I spoke to a solicitor today and they said this should not be allowed and apprently there an order they can put against an ex partner
But ladies and some gents that are disguised out there
What are you views please ??

OP posts:
Littlebitoflove1234 · 18/10/2024 11:19

why is it in the children best interest to have these pictures?

Jellycatspyjamas · 18/10/2024 13:01

I'd expect that wouldn't get through letterbox tbh, and can't think why she thinks her birth children would want to see her new partner.

EG88 · 18/10/2024 18:15

@Jellycatspyjamas I'm in a position where photos of Mums new partner are being sent along with letters signed by both with reference made to him as Dad. Should I be speaking to someone in SW about this? I assumed as they were getting through there was no problem on their end with this.
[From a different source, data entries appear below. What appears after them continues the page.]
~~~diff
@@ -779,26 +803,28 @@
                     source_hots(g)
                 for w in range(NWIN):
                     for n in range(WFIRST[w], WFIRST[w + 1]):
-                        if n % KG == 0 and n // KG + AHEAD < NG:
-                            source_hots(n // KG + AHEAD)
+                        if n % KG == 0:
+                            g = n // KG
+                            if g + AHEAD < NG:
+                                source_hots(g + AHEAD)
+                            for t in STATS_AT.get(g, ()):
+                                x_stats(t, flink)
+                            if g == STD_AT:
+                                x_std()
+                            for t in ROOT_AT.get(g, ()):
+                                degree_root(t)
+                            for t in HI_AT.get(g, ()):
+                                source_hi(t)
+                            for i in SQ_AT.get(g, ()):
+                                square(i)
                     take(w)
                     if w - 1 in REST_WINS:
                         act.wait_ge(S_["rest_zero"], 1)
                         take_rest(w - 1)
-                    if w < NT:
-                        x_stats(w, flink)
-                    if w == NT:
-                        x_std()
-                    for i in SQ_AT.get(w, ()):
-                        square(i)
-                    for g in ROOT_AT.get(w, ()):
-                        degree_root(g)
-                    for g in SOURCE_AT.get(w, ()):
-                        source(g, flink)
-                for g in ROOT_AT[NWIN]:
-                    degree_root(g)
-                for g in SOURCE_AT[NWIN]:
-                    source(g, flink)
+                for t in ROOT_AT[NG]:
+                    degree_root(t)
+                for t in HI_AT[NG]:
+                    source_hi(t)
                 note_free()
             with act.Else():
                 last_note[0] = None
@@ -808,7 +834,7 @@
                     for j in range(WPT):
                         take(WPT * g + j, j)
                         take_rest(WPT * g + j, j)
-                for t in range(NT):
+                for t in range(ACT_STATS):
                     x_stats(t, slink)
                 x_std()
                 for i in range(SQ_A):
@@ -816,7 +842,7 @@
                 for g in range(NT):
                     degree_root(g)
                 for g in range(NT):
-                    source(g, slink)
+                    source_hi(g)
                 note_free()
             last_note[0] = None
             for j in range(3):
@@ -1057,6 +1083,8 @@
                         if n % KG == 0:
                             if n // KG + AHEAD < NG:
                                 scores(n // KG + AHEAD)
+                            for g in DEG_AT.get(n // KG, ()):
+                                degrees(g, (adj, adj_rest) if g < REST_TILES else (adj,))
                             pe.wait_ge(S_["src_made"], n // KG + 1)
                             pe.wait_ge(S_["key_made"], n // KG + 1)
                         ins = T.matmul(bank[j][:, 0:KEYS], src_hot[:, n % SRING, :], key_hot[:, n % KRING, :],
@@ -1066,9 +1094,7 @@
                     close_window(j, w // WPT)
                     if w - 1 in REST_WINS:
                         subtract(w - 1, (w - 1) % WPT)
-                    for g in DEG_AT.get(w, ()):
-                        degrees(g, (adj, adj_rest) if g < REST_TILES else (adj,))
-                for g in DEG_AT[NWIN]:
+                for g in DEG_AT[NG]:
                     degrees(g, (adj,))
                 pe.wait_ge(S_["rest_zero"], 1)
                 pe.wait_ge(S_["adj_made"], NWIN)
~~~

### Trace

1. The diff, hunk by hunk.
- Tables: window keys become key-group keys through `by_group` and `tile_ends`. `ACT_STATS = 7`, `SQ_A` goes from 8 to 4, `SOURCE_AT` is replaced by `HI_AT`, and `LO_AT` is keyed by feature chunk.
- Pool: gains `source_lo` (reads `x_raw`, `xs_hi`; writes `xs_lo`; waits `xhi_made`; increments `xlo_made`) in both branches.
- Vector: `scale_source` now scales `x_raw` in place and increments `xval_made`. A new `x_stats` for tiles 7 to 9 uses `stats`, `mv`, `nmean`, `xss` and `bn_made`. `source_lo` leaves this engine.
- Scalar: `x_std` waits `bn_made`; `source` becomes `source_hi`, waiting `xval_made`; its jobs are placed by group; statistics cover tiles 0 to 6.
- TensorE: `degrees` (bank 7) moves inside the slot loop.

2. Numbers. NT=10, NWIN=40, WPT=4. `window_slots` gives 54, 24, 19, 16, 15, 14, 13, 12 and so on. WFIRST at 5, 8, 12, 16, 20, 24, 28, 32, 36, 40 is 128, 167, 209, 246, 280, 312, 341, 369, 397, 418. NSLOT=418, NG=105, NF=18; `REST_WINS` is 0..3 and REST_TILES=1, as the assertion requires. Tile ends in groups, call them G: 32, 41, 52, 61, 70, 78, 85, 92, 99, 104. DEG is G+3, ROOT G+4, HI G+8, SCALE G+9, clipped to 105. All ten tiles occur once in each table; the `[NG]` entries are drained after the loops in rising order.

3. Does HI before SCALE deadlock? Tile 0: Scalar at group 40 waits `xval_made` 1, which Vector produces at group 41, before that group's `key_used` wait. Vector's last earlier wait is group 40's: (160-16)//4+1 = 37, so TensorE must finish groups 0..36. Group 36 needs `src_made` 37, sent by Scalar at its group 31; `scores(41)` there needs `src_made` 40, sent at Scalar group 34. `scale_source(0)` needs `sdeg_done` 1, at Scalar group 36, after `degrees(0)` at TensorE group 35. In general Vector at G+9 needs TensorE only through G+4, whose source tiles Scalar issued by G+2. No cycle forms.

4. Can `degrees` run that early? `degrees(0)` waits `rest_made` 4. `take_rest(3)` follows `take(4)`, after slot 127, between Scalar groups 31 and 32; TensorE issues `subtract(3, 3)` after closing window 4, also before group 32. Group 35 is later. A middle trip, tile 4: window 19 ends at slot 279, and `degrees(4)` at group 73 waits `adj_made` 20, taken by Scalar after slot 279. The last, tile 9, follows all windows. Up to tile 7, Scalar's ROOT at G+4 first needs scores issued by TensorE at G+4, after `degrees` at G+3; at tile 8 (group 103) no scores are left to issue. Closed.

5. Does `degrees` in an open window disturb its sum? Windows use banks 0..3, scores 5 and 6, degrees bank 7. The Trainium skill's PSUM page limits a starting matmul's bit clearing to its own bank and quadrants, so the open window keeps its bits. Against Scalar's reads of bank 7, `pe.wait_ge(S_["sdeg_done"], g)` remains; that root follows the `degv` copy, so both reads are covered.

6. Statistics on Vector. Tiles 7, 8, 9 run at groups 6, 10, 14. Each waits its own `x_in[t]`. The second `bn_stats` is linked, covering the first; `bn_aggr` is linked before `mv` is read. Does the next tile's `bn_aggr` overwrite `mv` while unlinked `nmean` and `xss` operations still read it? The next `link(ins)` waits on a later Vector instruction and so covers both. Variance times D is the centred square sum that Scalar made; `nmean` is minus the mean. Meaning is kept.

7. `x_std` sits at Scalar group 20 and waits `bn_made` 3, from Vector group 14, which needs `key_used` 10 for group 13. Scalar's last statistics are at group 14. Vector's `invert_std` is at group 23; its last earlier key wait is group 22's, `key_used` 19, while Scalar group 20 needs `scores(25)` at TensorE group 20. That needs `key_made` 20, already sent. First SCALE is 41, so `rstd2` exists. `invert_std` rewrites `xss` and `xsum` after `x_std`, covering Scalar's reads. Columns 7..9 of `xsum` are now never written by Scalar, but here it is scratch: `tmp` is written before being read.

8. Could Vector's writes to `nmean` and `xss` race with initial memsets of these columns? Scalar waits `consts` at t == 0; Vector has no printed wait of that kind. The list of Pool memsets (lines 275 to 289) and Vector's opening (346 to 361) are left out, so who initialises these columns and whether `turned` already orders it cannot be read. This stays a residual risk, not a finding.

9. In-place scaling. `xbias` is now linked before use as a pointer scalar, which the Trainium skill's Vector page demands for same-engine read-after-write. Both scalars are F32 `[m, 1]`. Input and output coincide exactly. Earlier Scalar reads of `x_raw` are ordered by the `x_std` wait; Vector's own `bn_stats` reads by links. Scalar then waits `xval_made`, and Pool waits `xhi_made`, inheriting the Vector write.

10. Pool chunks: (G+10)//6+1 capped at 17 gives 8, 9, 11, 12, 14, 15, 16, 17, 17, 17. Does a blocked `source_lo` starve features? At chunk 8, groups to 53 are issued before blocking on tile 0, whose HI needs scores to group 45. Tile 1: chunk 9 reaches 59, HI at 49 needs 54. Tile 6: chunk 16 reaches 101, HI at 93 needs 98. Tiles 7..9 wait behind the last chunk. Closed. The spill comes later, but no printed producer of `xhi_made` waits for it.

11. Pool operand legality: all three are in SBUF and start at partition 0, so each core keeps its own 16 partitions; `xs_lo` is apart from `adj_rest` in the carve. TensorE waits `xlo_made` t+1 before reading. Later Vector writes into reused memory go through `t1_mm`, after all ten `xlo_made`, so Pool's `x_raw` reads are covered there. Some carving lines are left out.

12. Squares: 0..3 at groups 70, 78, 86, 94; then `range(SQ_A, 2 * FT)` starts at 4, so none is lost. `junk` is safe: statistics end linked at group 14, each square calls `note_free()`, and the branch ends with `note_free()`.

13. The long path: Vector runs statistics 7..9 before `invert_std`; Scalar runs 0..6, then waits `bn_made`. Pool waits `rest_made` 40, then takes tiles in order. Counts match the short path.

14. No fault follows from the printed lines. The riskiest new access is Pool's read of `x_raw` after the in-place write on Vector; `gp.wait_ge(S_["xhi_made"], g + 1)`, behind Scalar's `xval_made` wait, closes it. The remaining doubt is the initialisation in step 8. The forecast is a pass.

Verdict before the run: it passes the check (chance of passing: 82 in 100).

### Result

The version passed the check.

LO is at a stage where they cannot read the letters so I don't mention the partner as it isn't appropriate but there will come a point they can read.

onlytherain · 18/10/2024 19:16

I am not sure I understand your post correctly. Are the adopted children 11, 10 and 4 or are these different children? Who are the letterbox letters for? You? Your little one? The 11,10 and 4 year old you mention? Who are you to the children, their dad?

rabblenotrebel · 18/10/2024 20:10

Sounds like it might be none of your business

Arran2024 · 18/10/2024 21:03

I don't see a problem. My girls' birth mother told us all about her new partner and sent pictures from their wedding. Their birth father told us all about his new partner and their children when they came along.

As long as he isn't a paedophile it should be fine. The idea is to keep up to date on what is going on in their lives.

Littlebitoflove1234 · 19/10/2024 09:13

But with terminology like step dad in the poll being used for a bm new partner it doesn’t feel healthy at this early stage to be sending pictures of someone the children don’t know. If it’s an established relationship I think that’s different

UnderTheNameOfSanders · 20/10/2024 07:52

We receive pictures of BM's new husband and their child. But in the context it is OK.
New chap was some time after the adoption and was taken slowly before we saw pictures. New child is 16 years younger.

Would not be happy if it was all quick as could be v disrupting.